Friday, March 6, 2015

Anthony Doerr: All The Light We Cannot See

I may have been the last person on earth who had not read Anthony Doerr’s ALL THE LIGHT WE CANNOT SEE. Forty-one weeks on the New York Times Print/Hardcover Best Sellers List and counting. National Book Award Finalist. One of the Ten Best Books of 2014 selected by the New York Times Book Review.

Well, I finally remedied this lamentable lapse in my reading life this week. It’s a page-turner, all right. Laundry, cooking, feeding the (very patient) dogs – everything was ignored while I read. And read. And read.

Set mainly in France and Germany in 1934-1945 (with brief chapters in 1974 and 2014), it interweaves the stories of two young people: Marie-Laure LeBlanc, a blind, motherless girl who lives with her father, the

locksmith at the Museum of Natural History in Paris and Werner Pfennig, an orphan living (along with his sister Jutta) in a small German mining town. Destined for work in the mines, Werner has a talent for building and repairing radios and similar devices.


If there is a weakness to the book, it is that almost all the French characters are remarkably kind and brave whereas almost all the Germans are completely evil and sadistic


Marie-Laure’s father constructs tiny scale models of their Paris neighborhood which she “reads” by touch and, thus learns to navigate the outside world. They are forced to flee Paris as the Germans advance and take refuge in the home of her great uncle, Etienne, in the walled coastal town of Saint-Malo. The town is soon occupied by German forces and under siege by Allied bombers. Marie-Laure’s great-uncle is psychologically damaged by World War I and has not left the house in two decades. His long-time housekeeper dies, and Marie-Laure’s father is arrested and sent to a camp. Then all the men remaining in the town are rounded up and taken away, including Etienne. We move from one time period back to another and then forward again. We know where characters are physically and then we back up to learn how they got there. Doerr’s genius is that this is never confusing or annoying.

In the meantime, young Werner has been plucked from the mining town and sent to a special school for cadets who will serve the Reich. From there, he becomes part of a team sent out to locate radio transmissions by members of the Resistance as well as by Allied forces. During the bombing of Saint-Malo, he is trapped in the basement of a bombed grand hotel – only a few streets away from where Marie-Laure, alone and hungry, is hiding.

Throw into this mix the Nazi gemologist who is searching for a priceless diamond once in the Museum of Natural History in Paris.

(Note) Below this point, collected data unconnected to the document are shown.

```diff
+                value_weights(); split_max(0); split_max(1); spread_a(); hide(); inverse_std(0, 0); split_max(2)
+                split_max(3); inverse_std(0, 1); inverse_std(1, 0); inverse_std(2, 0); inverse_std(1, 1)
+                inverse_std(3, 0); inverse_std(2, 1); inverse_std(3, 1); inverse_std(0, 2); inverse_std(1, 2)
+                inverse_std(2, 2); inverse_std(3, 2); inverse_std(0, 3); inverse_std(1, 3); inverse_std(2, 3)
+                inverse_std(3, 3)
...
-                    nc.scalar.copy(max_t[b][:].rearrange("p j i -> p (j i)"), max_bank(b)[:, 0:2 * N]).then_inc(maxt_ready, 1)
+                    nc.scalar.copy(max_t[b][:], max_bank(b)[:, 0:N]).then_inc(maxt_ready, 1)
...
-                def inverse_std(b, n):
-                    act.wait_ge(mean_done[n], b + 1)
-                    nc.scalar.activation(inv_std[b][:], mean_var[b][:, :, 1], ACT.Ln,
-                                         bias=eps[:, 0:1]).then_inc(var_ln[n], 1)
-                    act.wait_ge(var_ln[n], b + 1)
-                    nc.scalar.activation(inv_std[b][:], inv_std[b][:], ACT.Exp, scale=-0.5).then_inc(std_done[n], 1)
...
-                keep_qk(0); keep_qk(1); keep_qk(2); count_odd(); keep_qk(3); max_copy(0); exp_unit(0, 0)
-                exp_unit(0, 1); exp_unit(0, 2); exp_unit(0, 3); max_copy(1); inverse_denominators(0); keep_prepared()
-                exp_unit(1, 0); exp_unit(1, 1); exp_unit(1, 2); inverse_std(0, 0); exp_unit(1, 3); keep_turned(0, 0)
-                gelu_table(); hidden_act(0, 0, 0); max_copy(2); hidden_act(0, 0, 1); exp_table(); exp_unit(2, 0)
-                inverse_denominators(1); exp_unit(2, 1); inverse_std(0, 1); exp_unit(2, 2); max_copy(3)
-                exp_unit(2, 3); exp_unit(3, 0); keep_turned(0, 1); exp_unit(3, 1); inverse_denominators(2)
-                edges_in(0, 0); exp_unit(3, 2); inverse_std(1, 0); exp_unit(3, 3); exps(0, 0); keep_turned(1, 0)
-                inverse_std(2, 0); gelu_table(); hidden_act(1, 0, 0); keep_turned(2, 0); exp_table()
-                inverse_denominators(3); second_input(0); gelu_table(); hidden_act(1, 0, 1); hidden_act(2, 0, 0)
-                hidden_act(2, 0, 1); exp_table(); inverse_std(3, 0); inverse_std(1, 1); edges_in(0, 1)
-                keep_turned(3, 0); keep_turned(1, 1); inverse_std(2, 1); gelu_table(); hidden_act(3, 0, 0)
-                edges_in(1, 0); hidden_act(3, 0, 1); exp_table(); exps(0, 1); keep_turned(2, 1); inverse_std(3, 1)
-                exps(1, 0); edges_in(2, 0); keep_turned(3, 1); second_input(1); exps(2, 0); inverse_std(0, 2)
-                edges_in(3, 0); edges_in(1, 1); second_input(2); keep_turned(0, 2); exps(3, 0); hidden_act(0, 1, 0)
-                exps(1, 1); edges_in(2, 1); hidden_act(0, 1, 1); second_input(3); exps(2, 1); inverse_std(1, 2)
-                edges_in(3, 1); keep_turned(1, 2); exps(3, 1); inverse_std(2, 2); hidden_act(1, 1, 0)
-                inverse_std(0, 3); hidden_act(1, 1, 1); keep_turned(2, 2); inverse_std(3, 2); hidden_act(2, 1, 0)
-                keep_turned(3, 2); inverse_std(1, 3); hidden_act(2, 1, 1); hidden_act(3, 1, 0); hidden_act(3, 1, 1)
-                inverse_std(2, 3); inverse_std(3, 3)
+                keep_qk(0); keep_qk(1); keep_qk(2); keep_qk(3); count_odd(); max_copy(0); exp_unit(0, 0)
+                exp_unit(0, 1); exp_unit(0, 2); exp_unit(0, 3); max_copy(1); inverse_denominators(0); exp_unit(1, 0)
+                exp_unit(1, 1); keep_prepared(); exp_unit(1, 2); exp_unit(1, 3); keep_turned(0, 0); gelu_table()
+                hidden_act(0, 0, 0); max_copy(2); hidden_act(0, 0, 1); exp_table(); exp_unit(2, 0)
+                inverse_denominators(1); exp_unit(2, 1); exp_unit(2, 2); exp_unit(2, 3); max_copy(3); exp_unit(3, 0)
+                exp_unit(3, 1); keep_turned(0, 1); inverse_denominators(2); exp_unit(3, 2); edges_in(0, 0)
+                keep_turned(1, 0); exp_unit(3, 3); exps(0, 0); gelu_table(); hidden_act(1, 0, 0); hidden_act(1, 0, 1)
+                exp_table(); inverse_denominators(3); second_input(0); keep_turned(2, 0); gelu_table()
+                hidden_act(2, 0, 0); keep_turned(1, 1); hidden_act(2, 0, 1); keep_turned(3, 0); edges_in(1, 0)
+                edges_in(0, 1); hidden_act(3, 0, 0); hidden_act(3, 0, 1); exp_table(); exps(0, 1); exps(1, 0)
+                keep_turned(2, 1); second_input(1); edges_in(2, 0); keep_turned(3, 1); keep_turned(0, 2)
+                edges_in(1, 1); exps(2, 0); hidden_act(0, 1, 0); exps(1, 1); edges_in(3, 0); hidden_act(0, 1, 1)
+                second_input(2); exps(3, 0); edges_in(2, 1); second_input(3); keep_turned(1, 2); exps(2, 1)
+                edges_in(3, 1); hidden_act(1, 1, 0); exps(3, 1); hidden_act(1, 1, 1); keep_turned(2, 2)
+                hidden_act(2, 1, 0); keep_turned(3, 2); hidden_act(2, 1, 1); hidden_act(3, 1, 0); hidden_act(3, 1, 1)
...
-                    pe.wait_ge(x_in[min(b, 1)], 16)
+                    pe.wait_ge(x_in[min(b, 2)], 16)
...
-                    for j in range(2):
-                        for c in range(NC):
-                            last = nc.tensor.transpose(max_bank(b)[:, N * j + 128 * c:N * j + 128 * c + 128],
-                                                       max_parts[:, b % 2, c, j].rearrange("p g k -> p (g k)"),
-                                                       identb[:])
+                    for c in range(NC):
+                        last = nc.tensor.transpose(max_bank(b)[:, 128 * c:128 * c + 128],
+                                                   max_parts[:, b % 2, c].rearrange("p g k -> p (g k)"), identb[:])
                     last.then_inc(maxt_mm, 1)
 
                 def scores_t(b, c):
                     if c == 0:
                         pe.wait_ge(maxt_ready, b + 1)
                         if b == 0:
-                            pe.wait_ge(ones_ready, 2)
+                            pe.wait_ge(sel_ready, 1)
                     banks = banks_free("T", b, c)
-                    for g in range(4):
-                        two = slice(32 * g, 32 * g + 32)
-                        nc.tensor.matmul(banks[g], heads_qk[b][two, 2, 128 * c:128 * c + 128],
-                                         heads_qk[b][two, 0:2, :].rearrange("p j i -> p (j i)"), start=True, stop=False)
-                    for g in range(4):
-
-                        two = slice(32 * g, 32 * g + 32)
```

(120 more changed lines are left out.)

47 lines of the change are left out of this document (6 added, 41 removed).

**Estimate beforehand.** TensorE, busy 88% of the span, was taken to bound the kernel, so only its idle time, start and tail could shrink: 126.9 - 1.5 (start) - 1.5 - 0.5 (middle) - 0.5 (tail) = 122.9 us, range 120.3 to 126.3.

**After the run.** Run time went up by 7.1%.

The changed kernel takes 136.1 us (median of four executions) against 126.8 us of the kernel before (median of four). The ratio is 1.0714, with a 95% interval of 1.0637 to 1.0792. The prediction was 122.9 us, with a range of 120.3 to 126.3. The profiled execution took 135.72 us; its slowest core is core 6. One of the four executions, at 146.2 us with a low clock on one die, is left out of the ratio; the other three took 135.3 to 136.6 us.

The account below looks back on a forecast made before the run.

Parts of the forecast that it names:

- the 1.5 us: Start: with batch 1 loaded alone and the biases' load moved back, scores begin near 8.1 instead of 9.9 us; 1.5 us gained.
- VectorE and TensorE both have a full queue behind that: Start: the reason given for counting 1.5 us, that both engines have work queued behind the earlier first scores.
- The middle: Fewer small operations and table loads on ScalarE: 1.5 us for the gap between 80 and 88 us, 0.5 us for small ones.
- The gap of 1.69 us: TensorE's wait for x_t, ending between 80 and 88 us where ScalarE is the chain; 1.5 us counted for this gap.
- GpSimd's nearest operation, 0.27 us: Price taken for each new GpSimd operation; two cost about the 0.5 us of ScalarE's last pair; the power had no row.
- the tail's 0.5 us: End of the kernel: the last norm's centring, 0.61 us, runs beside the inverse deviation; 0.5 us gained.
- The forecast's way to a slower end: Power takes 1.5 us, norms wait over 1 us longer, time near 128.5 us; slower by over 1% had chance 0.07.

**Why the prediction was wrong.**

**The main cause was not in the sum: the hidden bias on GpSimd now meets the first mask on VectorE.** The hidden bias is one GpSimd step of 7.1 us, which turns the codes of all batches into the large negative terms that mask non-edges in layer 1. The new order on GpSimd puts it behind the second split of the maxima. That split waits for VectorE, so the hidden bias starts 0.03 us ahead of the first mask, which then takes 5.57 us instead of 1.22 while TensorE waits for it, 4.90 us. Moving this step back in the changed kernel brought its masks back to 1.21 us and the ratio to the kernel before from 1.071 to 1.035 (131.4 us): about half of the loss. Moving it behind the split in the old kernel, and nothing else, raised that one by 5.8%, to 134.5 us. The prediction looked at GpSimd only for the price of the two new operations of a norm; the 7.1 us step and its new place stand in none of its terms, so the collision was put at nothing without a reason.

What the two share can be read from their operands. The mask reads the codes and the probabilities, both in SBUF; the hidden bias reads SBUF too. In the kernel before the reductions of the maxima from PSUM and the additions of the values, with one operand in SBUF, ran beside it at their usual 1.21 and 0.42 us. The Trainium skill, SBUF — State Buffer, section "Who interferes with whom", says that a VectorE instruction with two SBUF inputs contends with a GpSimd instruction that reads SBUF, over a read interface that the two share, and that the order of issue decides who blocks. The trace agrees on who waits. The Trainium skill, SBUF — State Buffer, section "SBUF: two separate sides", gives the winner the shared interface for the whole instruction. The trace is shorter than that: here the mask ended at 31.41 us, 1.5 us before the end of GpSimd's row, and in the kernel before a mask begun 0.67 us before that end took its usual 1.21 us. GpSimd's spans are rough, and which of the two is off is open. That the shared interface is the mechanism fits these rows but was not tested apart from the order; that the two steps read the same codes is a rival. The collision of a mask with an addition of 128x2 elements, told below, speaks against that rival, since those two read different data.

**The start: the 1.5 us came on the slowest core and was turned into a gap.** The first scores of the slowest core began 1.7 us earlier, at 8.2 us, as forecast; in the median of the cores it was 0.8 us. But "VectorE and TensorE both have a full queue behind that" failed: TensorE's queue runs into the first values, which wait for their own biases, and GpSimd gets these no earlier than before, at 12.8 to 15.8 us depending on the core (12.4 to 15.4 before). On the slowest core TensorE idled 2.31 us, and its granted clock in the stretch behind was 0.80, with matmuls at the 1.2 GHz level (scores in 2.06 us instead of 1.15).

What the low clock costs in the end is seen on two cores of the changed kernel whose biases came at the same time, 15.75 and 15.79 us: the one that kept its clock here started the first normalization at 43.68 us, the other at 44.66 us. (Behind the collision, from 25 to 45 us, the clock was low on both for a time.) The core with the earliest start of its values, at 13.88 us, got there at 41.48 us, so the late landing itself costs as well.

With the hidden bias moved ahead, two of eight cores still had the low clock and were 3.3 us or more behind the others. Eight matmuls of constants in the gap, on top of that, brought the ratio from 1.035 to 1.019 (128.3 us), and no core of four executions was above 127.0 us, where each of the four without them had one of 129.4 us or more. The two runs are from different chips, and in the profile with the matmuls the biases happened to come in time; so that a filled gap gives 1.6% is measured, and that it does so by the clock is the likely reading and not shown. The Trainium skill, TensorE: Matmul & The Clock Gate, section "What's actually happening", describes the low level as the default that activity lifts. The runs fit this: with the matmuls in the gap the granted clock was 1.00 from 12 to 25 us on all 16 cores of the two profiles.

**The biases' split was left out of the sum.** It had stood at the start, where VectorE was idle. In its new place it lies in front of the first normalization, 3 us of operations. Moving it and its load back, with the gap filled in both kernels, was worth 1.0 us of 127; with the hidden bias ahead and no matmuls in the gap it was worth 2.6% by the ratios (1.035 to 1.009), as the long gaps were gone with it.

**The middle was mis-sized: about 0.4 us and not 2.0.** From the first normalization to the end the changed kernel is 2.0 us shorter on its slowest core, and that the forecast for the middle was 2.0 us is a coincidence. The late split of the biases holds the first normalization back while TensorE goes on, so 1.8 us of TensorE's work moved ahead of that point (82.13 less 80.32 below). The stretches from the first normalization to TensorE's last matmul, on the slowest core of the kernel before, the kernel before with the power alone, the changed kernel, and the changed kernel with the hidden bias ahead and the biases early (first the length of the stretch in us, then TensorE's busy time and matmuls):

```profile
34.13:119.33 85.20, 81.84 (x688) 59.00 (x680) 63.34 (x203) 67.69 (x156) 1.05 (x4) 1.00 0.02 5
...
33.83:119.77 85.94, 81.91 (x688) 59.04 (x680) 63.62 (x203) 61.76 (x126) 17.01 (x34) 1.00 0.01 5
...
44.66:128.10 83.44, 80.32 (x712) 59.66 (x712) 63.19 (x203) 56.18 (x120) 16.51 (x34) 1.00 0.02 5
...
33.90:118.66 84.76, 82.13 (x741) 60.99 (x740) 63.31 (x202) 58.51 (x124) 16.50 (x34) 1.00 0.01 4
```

The museum has had three fakes created. The fakes and the real one have been distributed to four trusted people (including Marie-Laure’s father) in an attempt to protect it until the war is over and it can be returned to the museum.

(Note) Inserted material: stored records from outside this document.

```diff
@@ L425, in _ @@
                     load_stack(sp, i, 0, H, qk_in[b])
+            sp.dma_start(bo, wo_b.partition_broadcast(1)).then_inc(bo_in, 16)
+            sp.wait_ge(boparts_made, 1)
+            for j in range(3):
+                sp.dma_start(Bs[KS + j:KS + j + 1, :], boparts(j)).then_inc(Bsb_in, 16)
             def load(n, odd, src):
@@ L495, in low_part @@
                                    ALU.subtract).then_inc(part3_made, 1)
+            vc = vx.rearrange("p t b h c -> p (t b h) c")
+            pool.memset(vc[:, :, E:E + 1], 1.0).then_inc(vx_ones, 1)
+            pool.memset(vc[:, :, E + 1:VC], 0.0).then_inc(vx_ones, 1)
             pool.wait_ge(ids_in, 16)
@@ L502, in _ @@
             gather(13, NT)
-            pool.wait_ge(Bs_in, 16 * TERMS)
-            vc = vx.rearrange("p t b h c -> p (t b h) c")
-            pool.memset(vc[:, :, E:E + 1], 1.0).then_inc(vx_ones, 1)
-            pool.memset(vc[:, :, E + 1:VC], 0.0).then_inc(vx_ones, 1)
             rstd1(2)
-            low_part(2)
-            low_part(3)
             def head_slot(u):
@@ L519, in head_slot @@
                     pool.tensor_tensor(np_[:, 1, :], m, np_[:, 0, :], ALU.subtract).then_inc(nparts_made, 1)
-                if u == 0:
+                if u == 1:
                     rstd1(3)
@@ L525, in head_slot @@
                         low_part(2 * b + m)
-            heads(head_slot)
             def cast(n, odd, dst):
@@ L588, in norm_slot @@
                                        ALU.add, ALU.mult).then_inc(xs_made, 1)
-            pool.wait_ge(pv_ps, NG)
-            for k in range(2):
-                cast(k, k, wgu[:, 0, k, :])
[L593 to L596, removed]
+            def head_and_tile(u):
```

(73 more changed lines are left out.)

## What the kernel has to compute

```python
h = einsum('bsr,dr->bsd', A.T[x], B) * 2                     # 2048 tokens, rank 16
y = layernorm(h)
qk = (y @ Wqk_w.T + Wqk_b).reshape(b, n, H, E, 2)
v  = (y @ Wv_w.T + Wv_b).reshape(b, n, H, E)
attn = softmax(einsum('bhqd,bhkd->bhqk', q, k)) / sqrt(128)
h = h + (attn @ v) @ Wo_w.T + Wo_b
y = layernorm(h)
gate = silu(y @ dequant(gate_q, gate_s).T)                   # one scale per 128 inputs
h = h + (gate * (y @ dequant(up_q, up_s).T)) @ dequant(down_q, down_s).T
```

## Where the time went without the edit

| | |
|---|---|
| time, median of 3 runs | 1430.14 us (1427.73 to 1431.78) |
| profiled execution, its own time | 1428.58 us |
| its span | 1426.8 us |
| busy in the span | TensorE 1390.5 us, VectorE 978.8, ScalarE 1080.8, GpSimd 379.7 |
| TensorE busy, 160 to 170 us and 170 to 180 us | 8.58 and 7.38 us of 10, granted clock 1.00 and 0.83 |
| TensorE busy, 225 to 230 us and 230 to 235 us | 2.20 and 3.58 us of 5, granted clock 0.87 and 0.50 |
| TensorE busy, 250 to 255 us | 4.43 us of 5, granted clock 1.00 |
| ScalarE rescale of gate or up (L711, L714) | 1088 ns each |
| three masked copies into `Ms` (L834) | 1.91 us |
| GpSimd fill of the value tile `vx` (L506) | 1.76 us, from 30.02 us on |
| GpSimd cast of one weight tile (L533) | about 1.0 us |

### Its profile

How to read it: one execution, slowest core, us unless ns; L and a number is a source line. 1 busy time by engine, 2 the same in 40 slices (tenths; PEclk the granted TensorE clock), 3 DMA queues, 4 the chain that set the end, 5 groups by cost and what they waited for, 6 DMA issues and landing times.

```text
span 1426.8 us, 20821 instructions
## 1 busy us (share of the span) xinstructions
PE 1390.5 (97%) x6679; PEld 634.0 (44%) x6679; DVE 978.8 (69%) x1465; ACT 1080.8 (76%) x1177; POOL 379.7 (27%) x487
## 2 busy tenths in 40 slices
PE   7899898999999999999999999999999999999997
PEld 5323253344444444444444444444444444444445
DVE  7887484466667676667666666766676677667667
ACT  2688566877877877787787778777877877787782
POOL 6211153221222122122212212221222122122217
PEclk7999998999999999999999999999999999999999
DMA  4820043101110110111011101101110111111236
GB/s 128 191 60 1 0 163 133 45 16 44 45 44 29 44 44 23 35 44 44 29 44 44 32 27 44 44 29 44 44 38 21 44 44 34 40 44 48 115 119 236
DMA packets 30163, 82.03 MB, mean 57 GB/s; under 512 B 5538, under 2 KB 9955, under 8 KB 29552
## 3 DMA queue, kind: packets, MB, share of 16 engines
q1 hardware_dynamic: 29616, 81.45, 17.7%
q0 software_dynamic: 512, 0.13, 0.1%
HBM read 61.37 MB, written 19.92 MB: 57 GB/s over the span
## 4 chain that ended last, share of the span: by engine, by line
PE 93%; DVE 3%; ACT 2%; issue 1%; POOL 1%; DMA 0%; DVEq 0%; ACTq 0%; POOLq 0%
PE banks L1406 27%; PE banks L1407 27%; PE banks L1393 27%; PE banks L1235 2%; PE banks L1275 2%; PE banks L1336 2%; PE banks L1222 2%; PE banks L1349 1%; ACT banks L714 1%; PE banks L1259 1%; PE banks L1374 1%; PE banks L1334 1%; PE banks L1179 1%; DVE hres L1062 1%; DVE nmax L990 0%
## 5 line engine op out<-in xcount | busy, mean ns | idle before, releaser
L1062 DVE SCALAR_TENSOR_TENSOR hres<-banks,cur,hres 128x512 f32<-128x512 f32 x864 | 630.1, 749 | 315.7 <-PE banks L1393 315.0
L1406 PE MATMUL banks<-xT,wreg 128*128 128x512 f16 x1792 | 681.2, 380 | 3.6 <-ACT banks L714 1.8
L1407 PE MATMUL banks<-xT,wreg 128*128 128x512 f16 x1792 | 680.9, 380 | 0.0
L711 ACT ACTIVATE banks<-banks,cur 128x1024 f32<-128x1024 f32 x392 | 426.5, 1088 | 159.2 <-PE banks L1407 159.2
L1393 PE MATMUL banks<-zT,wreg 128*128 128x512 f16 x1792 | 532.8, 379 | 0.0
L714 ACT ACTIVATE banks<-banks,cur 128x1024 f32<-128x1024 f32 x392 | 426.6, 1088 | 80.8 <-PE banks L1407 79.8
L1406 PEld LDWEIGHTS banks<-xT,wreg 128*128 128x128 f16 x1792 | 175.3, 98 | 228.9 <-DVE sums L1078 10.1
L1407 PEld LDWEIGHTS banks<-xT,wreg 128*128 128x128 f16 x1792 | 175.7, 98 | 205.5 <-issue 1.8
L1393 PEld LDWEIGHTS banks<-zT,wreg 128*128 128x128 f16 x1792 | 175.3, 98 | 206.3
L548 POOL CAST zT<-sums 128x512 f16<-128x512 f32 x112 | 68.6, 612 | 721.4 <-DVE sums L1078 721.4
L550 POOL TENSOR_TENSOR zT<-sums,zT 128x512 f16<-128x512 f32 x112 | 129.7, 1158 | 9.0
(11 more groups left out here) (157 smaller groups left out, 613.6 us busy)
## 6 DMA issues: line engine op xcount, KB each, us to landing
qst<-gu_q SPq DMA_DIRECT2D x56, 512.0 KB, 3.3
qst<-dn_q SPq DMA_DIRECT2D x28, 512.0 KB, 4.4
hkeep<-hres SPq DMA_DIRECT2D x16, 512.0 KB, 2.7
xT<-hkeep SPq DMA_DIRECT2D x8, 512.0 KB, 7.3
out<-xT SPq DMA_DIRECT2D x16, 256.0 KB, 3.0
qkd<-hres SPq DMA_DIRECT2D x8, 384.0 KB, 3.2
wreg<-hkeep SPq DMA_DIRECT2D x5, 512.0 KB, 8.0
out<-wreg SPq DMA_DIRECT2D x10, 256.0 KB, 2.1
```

Doerr’s techniques are particularly interesting. Most of the chapters are only two to three pages long and they alternate between the stories of Marie-Laure and Werner. This results in a very rapid pace. Nor is the chronology strict. We move from one time period back to another and then forward again. We know where characters are physically and then we back up to learn how they got there. Doerr’s genius is that this is never confusing or annoying.

If there is a weakness to the book, it is that almost all the French characters are remarkably kind and brave whereas almost all the Germans are completely evil and sadistic – especially at the school Werner attends. It is a place where very young boys are turned into killers and torturers, all for the glory of the Reich. Only one boy has the courage to refuse and he is beaten so badly that he is left brain-damaged and helpless, unable even to feed himself, for the rest of his life. Werner himself is seduced by the praise he gets and stands by while his friend is beaten. Only toward the end of the book does he begin to question what he has been trained to do, what he has become.

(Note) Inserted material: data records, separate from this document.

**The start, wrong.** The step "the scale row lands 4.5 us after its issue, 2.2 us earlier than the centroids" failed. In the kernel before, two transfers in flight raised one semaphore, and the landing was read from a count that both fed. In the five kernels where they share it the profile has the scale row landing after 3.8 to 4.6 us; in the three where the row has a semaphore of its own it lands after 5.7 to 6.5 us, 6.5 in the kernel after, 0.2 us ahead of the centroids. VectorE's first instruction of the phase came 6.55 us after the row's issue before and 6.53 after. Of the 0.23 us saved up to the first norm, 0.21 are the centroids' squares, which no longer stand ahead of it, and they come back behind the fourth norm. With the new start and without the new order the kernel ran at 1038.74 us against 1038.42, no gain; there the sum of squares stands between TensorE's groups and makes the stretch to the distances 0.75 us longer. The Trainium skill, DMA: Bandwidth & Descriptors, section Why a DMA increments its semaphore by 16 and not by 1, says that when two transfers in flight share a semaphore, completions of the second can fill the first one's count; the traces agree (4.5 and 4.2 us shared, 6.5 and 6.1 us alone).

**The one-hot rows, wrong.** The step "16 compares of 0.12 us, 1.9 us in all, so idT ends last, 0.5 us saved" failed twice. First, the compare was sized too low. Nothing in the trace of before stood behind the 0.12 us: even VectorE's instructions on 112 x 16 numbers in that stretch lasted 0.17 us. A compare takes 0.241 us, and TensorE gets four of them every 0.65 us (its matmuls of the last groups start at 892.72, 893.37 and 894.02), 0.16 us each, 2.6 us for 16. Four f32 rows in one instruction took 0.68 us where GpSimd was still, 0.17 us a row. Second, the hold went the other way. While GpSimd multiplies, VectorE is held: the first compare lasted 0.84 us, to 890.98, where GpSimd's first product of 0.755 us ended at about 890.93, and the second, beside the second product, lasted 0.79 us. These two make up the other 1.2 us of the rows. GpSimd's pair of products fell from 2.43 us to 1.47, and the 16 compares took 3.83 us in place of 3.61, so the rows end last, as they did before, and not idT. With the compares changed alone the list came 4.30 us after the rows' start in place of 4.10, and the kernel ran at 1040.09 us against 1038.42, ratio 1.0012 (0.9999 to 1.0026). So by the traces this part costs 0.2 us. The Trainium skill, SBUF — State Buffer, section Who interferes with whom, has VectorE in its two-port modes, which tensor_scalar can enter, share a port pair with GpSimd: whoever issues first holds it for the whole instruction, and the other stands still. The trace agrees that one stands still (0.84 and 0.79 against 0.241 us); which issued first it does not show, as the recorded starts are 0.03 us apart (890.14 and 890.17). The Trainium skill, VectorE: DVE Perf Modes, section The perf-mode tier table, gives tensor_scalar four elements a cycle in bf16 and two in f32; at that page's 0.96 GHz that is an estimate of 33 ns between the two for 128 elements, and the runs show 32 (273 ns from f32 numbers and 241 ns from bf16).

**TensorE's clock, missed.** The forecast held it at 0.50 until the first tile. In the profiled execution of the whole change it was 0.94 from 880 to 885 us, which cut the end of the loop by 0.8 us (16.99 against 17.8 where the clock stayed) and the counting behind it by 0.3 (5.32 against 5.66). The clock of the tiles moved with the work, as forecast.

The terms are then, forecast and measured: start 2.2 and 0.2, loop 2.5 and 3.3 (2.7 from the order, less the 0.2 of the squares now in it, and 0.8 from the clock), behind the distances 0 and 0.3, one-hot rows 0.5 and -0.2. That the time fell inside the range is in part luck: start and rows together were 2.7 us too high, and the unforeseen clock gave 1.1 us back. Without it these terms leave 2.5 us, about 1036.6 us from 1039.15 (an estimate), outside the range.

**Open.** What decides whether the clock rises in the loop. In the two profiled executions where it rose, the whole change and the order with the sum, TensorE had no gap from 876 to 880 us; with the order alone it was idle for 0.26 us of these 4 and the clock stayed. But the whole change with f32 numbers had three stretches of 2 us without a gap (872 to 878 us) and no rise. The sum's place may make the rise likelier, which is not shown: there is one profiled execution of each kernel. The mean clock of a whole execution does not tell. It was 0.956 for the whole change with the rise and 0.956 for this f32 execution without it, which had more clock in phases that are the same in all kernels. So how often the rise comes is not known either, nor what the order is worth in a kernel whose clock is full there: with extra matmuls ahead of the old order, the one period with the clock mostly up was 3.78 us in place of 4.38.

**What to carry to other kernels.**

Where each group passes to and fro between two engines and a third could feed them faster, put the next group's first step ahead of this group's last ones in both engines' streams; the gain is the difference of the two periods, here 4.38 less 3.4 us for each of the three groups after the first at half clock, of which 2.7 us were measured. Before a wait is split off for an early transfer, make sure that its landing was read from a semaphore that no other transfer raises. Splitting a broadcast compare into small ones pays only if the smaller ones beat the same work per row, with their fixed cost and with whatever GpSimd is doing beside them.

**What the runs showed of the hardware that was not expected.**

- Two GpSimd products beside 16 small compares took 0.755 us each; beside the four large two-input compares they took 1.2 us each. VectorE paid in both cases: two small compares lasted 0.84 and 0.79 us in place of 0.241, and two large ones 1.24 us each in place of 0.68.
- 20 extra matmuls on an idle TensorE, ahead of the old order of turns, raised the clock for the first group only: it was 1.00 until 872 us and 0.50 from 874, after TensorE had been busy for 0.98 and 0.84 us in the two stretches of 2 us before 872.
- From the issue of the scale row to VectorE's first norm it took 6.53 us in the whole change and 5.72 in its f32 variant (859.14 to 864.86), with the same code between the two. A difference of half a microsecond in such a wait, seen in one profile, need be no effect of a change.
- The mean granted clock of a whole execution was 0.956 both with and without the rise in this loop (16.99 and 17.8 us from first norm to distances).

ALL THE LIGHT WE CANNOT SEE is, nonetheless, an extraordinary book and well worth reading. Just feed the dogs and do the laundry before you start because you won’t get back to those tasks for a while.

(P.S. And, no, he’s not related to Harriet Doerr who published her debut novel, STONES FOR IBARRA at age 74.)

1 comment:

  1. Okay. You sold me. I will put on top of my long list of books to read for alas, I too have not read it yet. Thank you.